Taking it easy today. Did a bit of cleaning this morning, and now am playing scrabble, blogging, and doing homework. We are going to venture out to a soccer match tonight--so hopefully that goes well.

Wednesday, June 10, 2009

I hate demerol

Today has been a rough day.  Gess is home, but on pretty high doses of Demerol.  If he would lay down and rest while on it I wouldn't have a problem.  But it makes him loopy and antsy...which is not a good combination.  He is continually up and doing something, but not really coherent enough...it is hard to explain, but it seems dangerous.  So much so, that I feel like I have to watch him all of the time.  He also doesn't sleep well, so he wakes me up several times.  So, the bottom line is that I am exhausted.

And with that exhaustion come much frustration.  Since March he has been hospitalized 6 times.  The pain is getting so severe that it requires narcotic medication at least once a week.  I am worried that there isn't an end in sight.  We know that they didn't get the source of bleeding this time, so it is only a matter of time before it comes back.   The pain specialist gave Gess some new medication to try to help with the pain, but the irony of it is that he hasn't been well enough to even try the medication.  Seriously.  

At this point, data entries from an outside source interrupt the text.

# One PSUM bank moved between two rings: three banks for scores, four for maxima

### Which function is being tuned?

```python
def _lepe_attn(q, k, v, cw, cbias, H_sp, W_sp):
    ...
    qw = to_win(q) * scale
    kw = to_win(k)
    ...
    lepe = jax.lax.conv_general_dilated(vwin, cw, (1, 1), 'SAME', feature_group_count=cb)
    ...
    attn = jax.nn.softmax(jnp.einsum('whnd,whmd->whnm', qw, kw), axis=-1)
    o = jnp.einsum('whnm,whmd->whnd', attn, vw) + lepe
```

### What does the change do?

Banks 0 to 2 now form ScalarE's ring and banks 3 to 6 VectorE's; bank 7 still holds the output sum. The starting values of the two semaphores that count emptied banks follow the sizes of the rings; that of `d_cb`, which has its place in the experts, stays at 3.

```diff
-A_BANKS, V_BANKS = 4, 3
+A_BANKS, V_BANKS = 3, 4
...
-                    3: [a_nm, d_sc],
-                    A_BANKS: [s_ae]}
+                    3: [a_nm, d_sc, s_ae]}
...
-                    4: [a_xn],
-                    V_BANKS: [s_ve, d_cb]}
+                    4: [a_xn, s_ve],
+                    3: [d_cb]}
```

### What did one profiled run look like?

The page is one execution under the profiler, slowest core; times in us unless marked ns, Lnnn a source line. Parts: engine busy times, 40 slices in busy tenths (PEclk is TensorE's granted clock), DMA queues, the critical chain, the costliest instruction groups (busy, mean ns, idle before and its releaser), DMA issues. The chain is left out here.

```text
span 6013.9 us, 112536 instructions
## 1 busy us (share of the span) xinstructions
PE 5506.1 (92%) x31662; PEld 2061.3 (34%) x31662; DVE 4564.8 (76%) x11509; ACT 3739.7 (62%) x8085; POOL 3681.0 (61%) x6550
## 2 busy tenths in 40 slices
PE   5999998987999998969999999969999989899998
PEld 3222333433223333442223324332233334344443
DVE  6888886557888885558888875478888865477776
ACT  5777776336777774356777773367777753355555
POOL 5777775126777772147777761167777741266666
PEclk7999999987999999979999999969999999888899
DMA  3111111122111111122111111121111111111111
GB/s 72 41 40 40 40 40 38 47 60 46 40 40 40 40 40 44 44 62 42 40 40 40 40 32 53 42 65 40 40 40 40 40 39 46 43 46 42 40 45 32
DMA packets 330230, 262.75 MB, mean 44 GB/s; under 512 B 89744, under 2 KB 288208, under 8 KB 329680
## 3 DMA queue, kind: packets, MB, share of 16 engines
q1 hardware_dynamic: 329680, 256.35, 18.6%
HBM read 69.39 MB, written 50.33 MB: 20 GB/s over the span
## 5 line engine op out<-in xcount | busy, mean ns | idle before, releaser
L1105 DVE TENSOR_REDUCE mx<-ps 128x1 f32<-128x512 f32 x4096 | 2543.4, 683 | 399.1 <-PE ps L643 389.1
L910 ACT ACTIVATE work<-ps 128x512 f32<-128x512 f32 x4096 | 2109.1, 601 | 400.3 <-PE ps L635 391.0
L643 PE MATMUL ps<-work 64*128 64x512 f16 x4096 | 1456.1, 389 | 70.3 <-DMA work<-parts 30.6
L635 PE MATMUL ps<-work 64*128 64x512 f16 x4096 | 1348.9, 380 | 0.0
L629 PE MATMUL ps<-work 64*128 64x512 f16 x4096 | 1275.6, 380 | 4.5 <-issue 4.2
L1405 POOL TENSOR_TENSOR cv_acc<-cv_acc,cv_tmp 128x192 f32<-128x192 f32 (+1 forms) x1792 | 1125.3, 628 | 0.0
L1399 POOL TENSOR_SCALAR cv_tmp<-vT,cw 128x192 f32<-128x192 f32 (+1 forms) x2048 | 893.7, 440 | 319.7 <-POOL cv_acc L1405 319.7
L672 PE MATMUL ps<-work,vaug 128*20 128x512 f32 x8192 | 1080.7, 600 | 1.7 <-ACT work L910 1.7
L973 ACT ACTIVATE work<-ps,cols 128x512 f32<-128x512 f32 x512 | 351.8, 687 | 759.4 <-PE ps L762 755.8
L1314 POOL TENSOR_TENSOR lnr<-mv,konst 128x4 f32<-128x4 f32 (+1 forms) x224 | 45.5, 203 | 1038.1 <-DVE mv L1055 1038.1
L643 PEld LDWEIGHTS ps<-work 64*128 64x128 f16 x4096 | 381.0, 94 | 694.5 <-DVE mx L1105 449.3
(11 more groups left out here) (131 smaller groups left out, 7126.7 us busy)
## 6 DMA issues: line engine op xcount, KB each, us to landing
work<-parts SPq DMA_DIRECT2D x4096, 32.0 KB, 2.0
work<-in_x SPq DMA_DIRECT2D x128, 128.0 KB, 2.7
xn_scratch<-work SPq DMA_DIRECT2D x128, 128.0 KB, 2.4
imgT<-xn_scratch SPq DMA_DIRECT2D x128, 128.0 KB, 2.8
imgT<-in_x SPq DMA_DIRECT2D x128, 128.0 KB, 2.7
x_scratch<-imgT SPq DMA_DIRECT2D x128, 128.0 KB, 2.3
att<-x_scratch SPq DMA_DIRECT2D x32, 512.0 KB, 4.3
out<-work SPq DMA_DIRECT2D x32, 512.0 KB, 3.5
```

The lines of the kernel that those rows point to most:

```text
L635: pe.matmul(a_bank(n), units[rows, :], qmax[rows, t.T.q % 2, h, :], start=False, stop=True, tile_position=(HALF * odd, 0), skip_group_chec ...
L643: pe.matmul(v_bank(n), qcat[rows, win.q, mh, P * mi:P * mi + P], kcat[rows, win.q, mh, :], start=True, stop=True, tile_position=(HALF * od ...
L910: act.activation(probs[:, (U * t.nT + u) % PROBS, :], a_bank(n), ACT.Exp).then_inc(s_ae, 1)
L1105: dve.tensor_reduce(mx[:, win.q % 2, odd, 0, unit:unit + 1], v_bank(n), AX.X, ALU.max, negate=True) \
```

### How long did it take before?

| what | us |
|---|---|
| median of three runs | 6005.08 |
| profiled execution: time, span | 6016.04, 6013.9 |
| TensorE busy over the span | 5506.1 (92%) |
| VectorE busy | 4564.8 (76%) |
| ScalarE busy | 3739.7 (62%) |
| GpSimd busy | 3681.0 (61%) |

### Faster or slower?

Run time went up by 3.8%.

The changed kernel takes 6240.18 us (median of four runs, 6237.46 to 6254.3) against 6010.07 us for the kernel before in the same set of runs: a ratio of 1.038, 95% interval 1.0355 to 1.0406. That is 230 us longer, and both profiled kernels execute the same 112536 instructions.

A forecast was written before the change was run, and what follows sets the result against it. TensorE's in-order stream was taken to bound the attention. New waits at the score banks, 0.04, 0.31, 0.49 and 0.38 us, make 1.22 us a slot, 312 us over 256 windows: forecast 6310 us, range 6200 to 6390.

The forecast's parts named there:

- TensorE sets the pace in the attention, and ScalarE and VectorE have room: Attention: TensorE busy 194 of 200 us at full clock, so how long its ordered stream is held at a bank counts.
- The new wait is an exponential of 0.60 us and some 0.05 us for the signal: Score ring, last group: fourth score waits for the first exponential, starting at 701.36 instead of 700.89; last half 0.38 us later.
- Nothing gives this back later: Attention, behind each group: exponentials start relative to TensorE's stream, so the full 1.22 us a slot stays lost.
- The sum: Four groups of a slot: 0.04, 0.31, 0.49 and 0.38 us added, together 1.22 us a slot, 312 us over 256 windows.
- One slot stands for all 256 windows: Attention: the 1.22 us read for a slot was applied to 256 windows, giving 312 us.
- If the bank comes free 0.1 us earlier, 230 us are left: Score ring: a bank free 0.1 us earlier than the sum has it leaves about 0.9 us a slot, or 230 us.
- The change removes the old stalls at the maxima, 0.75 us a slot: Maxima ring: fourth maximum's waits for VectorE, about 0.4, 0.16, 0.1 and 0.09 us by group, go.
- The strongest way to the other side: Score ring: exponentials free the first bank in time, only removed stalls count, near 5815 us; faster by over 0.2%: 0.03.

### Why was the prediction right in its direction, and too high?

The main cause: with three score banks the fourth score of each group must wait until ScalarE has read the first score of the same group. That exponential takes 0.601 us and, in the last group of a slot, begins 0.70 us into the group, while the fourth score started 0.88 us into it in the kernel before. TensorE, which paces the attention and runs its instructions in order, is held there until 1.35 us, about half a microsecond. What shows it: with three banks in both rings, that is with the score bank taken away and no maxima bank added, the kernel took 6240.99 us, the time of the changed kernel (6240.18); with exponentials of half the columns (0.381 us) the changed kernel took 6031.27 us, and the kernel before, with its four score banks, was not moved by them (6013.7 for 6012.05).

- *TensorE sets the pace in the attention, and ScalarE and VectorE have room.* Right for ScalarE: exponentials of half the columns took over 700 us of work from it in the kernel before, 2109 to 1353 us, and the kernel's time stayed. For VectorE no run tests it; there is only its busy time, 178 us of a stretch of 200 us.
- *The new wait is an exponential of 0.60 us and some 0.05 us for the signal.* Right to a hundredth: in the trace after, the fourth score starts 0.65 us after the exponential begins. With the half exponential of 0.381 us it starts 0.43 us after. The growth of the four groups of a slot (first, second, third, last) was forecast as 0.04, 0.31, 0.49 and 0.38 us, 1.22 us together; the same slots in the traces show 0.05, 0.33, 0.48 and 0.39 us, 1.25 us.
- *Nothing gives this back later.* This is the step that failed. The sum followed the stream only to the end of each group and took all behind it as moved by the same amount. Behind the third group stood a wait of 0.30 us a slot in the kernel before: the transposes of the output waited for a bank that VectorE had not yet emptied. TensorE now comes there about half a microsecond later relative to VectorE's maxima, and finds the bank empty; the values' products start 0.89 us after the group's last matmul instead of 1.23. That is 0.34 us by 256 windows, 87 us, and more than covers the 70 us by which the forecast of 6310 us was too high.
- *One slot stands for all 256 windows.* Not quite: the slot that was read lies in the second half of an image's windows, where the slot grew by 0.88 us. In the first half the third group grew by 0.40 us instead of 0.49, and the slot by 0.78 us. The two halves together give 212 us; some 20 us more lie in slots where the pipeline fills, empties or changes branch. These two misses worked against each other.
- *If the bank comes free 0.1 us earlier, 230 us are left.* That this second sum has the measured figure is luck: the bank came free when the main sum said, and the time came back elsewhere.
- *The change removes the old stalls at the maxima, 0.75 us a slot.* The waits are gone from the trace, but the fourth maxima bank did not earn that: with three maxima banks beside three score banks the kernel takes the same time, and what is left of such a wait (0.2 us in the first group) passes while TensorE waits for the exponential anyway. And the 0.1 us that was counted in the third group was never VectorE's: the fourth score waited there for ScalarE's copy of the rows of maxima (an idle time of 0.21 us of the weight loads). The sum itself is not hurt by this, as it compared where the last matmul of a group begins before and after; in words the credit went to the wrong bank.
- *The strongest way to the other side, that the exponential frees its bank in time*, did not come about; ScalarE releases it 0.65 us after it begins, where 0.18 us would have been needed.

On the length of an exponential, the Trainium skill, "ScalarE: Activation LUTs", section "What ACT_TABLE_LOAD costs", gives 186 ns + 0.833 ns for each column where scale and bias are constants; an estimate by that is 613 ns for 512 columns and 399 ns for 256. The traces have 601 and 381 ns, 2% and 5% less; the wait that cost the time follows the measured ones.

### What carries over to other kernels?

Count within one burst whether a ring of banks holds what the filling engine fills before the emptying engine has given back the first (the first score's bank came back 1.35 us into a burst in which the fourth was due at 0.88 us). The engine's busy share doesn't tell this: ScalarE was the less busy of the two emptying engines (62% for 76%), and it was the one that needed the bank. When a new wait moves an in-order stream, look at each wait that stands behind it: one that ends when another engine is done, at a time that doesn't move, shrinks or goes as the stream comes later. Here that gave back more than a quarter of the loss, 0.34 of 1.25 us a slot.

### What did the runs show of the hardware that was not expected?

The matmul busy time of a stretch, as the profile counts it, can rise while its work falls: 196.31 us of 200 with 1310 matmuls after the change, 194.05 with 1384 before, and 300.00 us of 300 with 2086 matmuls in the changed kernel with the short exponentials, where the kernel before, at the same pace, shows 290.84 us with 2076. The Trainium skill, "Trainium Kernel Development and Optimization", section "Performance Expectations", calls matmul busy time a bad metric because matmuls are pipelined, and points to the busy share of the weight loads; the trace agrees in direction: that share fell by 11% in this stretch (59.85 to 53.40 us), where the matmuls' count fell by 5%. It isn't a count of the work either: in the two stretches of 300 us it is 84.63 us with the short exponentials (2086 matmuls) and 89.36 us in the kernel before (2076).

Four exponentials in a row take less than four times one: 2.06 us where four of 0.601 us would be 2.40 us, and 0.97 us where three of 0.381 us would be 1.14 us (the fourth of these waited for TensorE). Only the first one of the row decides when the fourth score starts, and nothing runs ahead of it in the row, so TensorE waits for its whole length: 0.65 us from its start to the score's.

These days make we wonder how I am going to be able to deal with things when it gets worse. I don't want it to get worse.  I just want to have a little bit of "normal."  And then that makes me feel horrible.  I feel like a bad person.  I need to be the strong one, Gess is the one that is suffering through this and I feel like a complete failure.  **sigh**

Tuesday, June 9, 2009

Update

It looks like Gess will be discharged from the hospital today, which is great.  But, it is also frustrating.  They didn't find the source of the bleeding, which means that the bleeding will come back.  So, we will be back in this same boat.  The only question is when.  If the last few months have shown me anything, it is that the "when" will be sooner, rather than later.  And then what?  The doctors said that they couldn't find the source of the bleeding...but it has to be coming from somewhere...so will they try to look again?  Or will they say "we already looked."?  Then what?  I brought up the idea of going somewhere else to get a second opinion and Gess wasn't very receptive to that idea, so I don't know what we will do.  I guess right now all I can do is enjoy that fact that he will be home and try to not stress out too much that he is home (and in a lot of pain, on pain medication, etc.).  CF sucks!

Sunday, June 7, 2009

Out of surgery

They weren't able to find anything to embolize after 3.5 hours of
looking. He is still bleeding ( but thankfully small amounts), so it
has to be coming from somewhere. Now we are sitting in the ICU waiting
for the doctors to come and talk to us. I'm worried about what seems
to be a lack of options.

More bleeding

Gess woke up to more bleeding this morning...probably around a cup
now. Surprisely things have moved swiftly and they just took him into
IR for another embolization. Now I just wait.